Yet it had been simple enough, as paths to strange conclusions always
are. He had returned home from Squire Eben's that morning, changed
his clothes, and resumed his work in the garden.
Elmira had questioned him, but he gave her no information. He had an
instinct, which had been born in him, of secrecy towards womankind.
Nobody had ever told him that women were not trustworthy with respect
to confidences; he had never found it so from observation; he simply
agreed within himself that he had better not confide any but fully
matured plans, and no plans which should be kept secret, to a woman.

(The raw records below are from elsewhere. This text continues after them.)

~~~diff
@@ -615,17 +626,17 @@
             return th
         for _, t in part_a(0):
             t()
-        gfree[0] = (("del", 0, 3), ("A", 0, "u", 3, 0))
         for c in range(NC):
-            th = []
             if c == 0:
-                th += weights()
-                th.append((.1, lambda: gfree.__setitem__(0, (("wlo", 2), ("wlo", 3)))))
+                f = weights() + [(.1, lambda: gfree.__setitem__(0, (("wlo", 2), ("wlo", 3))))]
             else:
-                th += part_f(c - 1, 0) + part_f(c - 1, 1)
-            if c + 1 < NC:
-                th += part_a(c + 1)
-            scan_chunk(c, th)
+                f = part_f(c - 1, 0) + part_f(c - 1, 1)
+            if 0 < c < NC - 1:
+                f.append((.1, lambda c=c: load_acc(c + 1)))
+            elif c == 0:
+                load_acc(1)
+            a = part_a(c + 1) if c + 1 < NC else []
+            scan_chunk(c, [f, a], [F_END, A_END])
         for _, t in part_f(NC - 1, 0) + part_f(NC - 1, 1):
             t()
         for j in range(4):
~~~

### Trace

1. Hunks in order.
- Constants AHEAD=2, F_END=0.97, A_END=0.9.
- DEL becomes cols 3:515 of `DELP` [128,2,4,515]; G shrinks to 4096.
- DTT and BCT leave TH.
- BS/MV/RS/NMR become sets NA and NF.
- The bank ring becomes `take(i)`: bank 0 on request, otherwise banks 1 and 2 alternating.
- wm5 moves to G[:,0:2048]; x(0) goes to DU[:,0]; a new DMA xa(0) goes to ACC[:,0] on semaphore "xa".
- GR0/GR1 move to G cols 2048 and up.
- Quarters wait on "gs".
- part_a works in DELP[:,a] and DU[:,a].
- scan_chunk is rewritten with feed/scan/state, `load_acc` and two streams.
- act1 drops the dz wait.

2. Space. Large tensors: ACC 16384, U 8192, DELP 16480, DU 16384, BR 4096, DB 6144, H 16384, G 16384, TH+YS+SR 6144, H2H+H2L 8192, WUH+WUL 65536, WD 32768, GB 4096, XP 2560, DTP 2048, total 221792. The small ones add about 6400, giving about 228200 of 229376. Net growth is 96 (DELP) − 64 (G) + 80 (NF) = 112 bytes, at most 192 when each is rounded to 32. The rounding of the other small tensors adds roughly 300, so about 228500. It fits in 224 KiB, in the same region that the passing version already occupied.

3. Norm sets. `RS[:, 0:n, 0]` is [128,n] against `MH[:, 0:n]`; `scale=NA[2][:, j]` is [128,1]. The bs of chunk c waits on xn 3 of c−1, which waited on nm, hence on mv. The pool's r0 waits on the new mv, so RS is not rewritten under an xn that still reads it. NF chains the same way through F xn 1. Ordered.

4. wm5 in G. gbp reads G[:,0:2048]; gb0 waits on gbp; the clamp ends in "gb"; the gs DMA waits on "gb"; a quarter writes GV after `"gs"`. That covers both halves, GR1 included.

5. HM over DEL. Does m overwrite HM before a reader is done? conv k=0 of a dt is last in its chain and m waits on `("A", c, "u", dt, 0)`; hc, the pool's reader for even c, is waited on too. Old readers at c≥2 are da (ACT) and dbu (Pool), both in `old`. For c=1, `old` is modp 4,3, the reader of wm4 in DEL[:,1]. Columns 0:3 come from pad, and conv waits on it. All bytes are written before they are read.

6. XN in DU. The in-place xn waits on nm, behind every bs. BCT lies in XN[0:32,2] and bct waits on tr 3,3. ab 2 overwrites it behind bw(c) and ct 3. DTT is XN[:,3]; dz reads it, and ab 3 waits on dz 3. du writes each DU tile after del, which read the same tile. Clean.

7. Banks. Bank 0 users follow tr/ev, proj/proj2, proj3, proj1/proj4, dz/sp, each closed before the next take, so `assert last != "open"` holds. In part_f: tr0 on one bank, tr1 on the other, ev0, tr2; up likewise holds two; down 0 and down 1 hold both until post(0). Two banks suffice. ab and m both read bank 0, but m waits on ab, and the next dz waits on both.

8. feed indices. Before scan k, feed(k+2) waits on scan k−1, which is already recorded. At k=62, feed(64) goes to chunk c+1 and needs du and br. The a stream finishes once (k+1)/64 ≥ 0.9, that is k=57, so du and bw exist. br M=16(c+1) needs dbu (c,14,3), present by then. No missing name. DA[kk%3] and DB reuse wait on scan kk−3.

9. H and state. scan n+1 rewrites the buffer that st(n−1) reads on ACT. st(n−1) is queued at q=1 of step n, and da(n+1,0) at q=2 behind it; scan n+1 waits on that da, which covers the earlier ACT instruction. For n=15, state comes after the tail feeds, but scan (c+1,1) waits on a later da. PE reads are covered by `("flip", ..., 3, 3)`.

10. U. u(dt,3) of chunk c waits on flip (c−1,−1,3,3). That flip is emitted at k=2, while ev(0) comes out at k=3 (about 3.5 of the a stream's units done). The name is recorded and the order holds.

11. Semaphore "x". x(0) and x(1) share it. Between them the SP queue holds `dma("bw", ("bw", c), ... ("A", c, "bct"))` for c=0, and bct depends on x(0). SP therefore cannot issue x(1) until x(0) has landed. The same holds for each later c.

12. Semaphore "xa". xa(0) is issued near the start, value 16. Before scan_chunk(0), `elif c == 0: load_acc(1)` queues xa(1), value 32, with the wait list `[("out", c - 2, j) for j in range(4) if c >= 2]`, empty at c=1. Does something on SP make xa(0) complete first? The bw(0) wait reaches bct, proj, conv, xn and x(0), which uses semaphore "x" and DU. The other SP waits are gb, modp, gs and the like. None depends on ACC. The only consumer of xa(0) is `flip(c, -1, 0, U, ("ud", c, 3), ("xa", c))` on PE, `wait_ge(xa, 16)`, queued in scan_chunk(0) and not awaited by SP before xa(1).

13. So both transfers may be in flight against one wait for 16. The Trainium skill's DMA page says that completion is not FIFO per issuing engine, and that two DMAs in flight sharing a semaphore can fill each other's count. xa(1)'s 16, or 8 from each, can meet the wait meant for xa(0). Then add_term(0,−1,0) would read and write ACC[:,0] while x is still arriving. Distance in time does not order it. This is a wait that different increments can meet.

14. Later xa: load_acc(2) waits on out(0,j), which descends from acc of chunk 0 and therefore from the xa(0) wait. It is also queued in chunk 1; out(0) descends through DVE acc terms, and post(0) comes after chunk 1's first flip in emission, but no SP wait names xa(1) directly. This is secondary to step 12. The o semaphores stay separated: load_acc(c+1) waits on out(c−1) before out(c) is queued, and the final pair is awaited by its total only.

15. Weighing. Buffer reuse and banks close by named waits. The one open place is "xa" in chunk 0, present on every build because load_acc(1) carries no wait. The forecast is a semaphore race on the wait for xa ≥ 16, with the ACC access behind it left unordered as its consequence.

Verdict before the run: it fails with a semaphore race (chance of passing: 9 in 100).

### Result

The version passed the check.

He had, however, besides this caution, a generous resolution not to
worry Elmira or his mother about it until he knew. "Wait till I find
out; I don't know myself," he told Elmira.
"Don't you know where you've been? You can tell us that," she
persisted, in her sweet, querulous treble. She pulled at his jacket
sleeve with her little thin, coaxing hand, but Jerome was obdurate.
He twitched his jacket sleeve away.
"I sha'n't tell you one thing, and there is no use in your teasin',"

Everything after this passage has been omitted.